Abstract

Speculation about the new millennium has tended to stress a positive future, fuelled by economic prosperity and the Internet revolution. If it has expressed a note of concern, it has, above all, been about the inequality that is accompanying globalization and the prospect of this increasing. The perceptive Financial Times correspondent Martin Wolf wrote in one of his final columns of the last century that if there is one thing he would most wish to see in the future it would be the reduction in global inequality.1 There is, however, one wish that is, arguably, even greater than that, and which takes precedence over all others, namely peace. The dangers of war, and the need to think clearly about them, have not disappeared from the world horizon. The world may be living on the edge of a new peaceful, globalized era without, at least, major conflicts between developed states.
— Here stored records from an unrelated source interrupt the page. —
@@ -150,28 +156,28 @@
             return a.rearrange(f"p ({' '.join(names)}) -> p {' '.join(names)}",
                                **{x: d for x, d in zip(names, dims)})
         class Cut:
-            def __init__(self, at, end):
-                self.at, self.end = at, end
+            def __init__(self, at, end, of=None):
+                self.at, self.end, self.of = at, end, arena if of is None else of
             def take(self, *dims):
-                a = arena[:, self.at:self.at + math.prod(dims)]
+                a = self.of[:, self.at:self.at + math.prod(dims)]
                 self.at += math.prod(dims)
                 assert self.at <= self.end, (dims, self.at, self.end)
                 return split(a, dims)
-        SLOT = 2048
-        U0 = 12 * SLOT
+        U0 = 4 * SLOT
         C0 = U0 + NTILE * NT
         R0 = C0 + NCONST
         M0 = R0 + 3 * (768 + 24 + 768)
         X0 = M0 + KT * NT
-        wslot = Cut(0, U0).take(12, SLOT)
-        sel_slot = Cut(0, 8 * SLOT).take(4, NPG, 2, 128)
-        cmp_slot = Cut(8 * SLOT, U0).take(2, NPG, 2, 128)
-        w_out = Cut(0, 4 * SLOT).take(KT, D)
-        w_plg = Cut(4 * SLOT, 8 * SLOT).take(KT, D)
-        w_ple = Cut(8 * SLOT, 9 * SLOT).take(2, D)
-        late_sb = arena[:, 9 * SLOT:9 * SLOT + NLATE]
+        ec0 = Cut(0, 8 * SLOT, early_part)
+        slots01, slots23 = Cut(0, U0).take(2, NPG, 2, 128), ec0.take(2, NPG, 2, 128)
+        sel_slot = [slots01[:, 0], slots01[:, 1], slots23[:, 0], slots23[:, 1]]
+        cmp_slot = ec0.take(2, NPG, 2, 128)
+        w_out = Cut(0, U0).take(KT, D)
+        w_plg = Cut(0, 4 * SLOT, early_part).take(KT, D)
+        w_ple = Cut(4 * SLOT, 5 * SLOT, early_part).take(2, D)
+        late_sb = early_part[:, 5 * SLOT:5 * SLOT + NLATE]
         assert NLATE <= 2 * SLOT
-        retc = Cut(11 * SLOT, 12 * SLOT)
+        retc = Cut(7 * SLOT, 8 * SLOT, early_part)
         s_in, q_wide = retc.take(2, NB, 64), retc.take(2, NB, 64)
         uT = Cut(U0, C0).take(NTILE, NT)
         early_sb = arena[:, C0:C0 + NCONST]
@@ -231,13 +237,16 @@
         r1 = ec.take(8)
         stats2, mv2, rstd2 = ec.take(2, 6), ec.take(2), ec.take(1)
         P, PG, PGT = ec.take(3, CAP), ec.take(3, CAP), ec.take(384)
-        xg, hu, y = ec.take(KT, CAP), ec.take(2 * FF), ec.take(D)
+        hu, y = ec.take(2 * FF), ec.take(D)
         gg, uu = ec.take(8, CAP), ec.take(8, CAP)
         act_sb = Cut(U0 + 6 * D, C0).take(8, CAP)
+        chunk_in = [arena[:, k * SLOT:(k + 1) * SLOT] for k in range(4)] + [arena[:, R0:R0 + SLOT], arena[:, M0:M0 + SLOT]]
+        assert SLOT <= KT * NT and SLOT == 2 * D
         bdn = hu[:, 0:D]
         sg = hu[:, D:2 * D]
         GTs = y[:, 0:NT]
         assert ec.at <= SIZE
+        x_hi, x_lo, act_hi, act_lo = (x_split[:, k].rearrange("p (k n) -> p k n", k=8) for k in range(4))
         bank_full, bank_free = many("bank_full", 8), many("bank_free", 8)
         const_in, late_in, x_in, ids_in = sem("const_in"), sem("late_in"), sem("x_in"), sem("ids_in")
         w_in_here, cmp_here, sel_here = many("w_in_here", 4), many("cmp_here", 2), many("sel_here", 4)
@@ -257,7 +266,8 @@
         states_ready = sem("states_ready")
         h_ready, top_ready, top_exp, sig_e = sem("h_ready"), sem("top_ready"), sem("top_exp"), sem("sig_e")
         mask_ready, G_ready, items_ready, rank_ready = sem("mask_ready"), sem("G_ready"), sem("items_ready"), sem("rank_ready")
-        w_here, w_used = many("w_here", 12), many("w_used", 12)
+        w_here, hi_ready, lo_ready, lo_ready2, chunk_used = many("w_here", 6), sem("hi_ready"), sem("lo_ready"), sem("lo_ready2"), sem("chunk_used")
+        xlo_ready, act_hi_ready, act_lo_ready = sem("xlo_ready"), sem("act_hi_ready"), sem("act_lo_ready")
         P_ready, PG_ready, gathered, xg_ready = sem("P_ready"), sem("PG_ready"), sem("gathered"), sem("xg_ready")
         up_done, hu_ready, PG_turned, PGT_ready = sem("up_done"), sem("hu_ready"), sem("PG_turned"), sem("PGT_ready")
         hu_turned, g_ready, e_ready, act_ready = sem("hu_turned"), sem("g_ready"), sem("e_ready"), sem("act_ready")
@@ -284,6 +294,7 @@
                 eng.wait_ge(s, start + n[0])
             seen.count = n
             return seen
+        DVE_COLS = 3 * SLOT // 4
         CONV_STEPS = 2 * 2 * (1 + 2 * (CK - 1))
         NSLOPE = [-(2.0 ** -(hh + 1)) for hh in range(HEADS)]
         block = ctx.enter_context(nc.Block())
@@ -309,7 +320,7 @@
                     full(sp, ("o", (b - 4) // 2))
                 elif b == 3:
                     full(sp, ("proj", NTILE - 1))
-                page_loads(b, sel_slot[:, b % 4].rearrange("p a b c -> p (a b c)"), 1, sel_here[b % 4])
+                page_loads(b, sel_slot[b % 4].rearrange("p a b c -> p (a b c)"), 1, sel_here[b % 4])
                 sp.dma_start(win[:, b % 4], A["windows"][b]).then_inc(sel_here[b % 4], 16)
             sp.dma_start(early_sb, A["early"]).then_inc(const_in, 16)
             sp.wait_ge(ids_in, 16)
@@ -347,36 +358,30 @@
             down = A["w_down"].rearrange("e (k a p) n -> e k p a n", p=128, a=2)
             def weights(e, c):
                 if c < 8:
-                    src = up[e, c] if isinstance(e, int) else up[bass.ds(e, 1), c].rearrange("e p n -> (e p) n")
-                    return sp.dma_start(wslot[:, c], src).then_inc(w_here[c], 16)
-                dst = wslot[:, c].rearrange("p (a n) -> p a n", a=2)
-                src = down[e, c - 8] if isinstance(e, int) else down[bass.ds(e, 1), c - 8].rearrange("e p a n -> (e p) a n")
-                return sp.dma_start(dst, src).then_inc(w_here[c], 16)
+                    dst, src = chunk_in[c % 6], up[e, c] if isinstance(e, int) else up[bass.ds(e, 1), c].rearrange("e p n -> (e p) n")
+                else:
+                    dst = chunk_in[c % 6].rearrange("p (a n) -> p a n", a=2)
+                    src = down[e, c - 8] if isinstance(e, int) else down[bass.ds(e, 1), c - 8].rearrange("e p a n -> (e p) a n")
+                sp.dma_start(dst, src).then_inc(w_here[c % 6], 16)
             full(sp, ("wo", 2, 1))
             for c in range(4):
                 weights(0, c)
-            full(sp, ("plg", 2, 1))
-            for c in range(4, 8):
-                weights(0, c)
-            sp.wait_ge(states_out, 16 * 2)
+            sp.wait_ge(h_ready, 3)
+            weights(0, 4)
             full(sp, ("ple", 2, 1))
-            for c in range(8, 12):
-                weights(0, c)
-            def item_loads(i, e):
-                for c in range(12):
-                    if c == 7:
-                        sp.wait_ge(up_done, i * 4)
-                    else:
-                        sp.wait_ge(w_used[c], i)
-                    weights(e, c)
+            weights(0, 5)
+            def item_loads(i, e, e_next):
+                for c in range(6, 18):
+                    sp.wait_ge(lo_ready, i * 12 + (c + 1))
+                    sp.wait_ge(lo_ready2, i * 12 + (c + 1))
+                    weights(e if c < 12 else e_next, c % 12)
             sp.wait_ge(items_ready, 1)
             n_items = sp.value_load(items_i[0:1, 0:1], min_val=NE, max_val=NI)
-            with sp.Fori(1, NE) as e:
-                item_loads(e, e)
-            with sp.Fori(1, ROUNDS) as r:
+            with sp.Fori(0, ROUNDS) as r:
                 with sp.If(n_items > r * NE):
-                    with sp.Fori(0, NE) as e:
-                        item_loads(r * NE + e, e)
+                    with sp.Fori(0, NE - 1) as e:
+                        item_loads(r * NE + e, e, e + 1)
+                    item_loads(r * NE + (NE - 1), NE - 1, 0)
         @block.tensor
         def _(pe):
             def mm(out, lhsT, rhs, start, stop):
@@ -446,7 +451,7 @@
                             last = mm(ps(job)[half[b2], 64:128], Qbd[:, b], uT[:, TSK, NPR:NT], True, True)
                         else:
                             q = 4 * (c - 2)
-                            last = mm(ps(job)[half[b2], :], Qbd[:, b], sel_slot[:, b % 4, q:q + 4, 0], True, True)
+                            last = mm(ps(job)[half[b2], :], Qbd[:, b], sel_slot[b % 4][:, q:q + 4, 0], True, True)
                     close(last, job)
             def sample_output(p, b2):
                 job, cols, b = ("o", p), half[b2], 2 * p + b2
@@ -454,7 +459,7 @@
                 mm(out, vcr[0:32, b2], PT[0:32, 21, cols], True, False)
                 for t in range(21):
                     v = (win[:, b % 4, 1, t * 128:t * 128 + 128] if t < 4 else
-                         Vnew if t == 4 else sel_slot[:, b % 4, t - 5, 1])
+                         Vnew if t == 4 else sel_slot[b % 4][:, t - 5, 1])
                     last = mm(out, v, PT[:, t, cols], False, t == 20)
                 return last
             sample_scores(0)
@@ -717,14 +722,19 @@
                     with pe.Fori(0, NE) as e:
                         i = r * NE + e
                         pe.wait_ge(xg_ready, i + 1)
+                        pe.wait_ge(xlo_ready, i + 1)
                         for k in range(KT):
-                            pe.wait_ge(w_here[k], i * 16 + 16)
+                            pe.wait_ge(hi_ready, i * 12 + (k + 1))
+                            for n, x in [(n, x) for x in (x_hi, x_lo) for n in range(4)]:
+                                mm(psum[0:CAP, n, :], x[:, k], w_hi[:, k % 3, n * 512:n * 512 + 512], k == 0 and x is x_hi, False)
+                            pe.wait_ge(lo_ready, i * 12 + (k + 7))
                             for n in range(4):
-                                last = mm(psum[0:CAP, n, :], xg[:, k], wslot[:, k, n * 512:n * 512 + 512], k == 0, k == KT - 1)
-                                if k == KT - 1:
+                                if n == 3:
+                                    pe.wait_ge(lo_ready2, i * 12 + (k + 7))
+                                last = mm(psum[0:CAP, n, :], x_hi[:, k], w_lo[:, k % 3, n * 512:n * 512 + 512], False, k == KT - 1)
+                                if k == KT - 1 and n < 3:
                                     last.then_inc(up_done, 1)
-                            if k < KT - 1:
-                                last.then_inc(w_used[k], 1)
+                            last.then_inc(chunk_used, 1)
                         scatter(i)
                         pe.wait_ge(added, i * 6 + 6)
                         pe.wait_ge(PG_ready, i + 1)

It may, however, be living in an ‘Interregnum’, a time when the dangers of war have receded, only to return later. The twentieth century has, among other perils, bequeathed to the twenty-first thousands of nuclear warheads, the means to deliver them, and the anxieties to continue deploying them. Outside the developed world, conflict, and preparation for it, continues and this may, in various ways, affect the developed world itself. A generation hence observers may look back contemptuously at the contemporary world as living in a fool’s paradise, neglecting the causes of subsequent conflict and destruction. Carl von Clausewitz talked, rightly, of the ‘fog of war’ but it is also peace, with the complacency it generates and the hidden dangers it incubates, which generates its own fog of illusions, perhaps never more so than today.